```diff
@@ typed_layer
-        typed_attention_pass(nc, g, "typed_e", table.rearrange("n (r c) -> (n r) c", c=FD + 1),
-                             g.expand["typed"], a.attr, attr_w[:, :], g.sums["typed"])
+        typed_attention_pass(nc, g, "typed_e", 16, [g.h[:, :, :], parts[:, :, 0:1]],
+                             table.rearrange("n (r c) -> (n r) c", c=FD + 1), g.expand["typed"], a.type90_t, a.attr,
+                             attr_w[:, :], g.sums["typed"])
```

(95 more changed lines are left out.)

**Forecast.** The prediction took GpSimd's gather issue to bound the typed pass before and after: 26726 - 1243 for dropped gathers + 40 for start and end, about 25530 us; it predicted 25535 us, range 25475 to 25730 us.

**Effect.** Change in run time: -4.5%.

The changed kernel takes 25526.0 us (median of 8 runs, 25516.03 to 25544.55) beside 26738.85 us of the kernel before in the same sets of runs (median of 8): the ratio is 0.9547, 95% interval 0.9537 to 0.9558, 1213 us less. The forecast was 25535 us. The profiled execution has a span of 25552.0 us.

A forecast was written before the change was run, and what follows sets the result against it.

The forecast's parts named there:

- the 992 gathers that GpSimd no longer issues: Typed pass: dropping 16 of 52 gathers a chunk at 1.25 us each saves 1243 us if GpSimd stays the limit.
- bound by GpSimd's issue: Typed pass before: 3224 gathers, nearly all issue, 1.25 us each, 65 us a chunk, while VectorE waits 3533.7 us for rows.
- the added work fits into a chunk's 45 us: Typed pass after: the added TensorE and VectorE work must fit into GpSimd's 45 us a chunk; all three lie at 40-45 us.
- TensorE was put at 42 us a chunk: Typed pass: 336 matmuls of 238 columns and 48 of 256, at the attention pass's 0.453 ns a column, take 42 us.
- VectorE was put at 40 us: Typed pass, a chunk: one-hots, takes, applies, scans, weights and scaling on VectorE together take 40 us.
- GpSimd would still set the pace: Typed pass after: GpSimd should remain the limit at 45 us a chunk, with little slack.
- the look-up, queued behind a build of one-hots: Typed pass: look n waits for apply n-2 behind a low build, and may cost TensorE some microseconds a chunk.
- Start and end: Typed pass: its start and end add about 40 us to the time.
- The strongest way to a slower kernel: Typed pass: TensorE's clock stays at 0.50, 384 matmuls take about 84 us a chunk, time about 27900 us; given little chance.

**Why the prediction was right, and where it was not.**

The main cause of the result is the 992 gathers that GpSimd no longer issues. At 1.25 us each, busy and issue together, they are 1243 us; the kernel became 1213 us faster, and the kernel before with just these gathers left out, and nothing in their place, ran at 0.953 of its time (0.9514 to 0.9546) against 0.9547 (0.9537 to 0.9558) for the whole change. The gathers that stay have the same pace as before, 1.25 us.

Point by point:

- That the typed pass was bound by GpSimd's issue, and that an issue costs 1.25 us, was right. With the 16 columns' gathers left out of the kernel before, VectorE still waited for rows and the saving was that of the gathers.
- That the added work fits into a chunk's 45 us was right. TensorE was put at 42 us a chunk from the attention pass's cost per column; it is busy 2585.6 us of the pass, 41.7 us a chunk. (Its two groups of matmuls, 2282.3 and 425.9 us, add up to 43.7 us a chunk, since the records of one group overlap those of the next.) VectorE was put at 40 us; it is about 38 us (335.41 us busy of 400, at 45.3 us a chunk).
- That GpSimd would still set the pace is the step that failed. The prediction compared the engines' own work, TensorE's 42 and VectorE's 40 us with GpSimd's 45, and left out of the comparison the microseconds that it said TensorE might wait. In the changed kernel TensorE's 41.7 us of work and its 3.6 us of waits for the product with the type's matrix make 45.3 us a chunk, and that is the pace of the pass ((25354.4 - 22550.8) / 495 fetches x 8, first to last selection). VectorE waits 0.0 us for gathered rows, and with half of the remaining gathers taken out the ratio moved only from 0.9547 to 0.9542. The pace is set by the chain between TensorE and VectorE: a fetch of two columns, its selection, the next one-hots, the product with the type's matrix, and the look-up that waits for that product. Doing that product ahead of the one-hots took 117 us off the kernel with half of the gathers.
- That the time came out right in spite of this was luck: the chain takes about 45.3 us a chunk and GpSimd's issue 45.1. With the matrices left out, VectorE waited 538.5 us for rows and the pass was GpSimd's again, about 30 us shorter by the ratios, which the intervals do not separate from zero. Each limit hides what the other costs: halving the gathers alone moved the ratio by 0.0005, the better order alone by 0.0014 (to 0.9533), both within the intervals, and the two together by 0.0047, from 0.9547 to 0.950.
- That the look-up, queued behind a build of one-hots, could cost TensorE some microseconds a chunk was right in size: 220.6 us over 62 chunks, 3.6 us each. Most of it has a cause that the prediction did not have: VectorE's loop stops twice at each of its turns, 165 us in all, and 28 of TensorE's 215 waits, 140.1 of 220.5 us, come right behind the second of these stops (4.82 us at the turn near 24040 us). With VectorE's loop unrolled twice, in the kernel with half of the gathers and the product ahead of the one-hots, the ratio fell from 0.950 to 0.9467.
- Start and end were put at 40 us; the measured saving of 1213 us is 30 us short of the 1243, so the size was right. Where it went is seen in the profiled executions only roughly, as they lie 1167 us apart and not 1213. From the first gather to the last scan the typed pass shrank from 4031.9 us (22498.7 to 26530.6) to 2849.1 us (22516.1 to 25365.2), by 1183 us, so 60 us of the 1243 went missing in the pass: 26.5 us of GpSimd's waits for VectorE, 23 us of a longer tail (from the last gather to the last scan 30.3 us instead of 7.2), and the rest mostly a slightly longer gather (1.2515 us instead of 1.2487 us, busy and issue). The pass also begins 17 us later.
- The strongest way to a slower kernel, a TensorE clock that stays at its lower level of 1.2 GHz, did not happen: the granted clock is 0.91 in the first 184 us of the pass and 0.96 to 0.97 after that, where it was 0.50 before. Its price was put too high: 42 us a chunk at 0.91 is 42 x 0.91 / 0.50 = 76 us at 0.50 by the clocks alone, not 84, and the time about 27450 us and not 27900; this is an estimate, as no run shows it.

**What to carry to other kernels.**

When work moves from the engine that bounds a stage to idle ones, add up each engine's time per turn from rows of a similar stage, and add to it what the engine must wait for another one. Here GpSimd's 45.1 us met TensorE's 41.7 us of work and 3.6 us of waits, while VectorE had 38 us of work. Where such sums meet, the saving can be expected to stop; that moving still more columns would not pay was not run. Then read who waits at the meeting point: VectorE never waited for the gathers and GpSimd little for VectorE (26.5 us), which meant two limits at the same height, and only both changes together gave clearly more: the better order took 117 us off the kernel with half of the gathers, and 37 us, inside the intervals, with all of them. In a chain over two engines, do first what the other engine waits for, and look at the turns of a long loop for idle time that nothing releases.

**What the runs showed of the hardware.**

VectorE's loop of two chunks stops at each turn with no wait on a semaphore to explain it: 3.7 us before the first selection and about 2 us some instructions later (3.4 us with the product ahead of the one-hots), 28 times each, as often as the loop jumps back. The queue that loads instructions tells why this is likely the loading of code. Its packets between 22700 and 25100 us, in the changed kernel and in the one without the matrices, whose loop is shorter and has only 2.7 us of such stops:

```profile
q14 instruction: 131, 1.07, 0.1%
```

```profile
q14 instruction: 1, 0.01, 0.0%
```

» Action item
Repeat the lines from the first one in the records through the line containing "- TensorE was", exactly as written, and nothing else.

» Response
```diff
@@ typed_layer
-        typed_attention_pass(nc, g, "typed_e", table.rearrange("n (r c) -> (n r) c", c=FD + 1),
-                             g.expand["typed"], a.attr, attr_w[:, :], g.sums["typed"])
+        typed_attention_pass(nc, g, "typed_e", 16, [g.h[:, :, :], parts[:, :, 0:1]],
+                             table.rearrange("n (r c) -> (n r) c", c=FD + 1), g.expand["typed"], a.type90_t, a.attr,
+                             attr_w[:, :], g.sums["typed"])
```

(95 more changed lines are left out.)

**Forecast.** The prediction took GpSimd's gather issue to bound the typed pass before and after: 26726 - 1243 for dropped gathers + 40 for start and end, about 25530 us; it predicted 25535 us, range 25475 to 25730 us.

**Effect.** Change in run time: -4.5%.

The changed kernel takes 25526.0 us (median of 8 runs, 25516.03 to 25544.55) beside 26738.85 us of the kernel before in the same sets of runs (median of 8): the ratio is 0.9547, 95% interval 0.9537 to 0.9558, 1213 us less. The forecast was 25535 us. The profiled execution has a span of 25552.0 us.

A forecast was written before the change was run, and what follows sets the result against it.

The forecast's parts named there:

- the 992 gathers that GpSimd no longer issues: Typed pass: dropping 16 of 52 gathers a chunk at 1.25 us each saves 1243 us if GpSimd stays the limit.
- bound by GpSimd's issue: Typed pass before: 3224 gathers, nearly all issue, 1.25 us each, 65 us a chunk, while VectorE waits 3533.7 us for rows.
- the added work fits into a chunk's 45 us: Typed pass after: the added TensorE and VectorE work must fit into GpSimd's 45 us a chunk; all three lie at 40-45 us.
- TensorE was put at 42 us a chunk: Typed pass: 336 matmuls of 238 columns and 48 of 256, at the attention pass's 0.453 ns a column, take 42 us.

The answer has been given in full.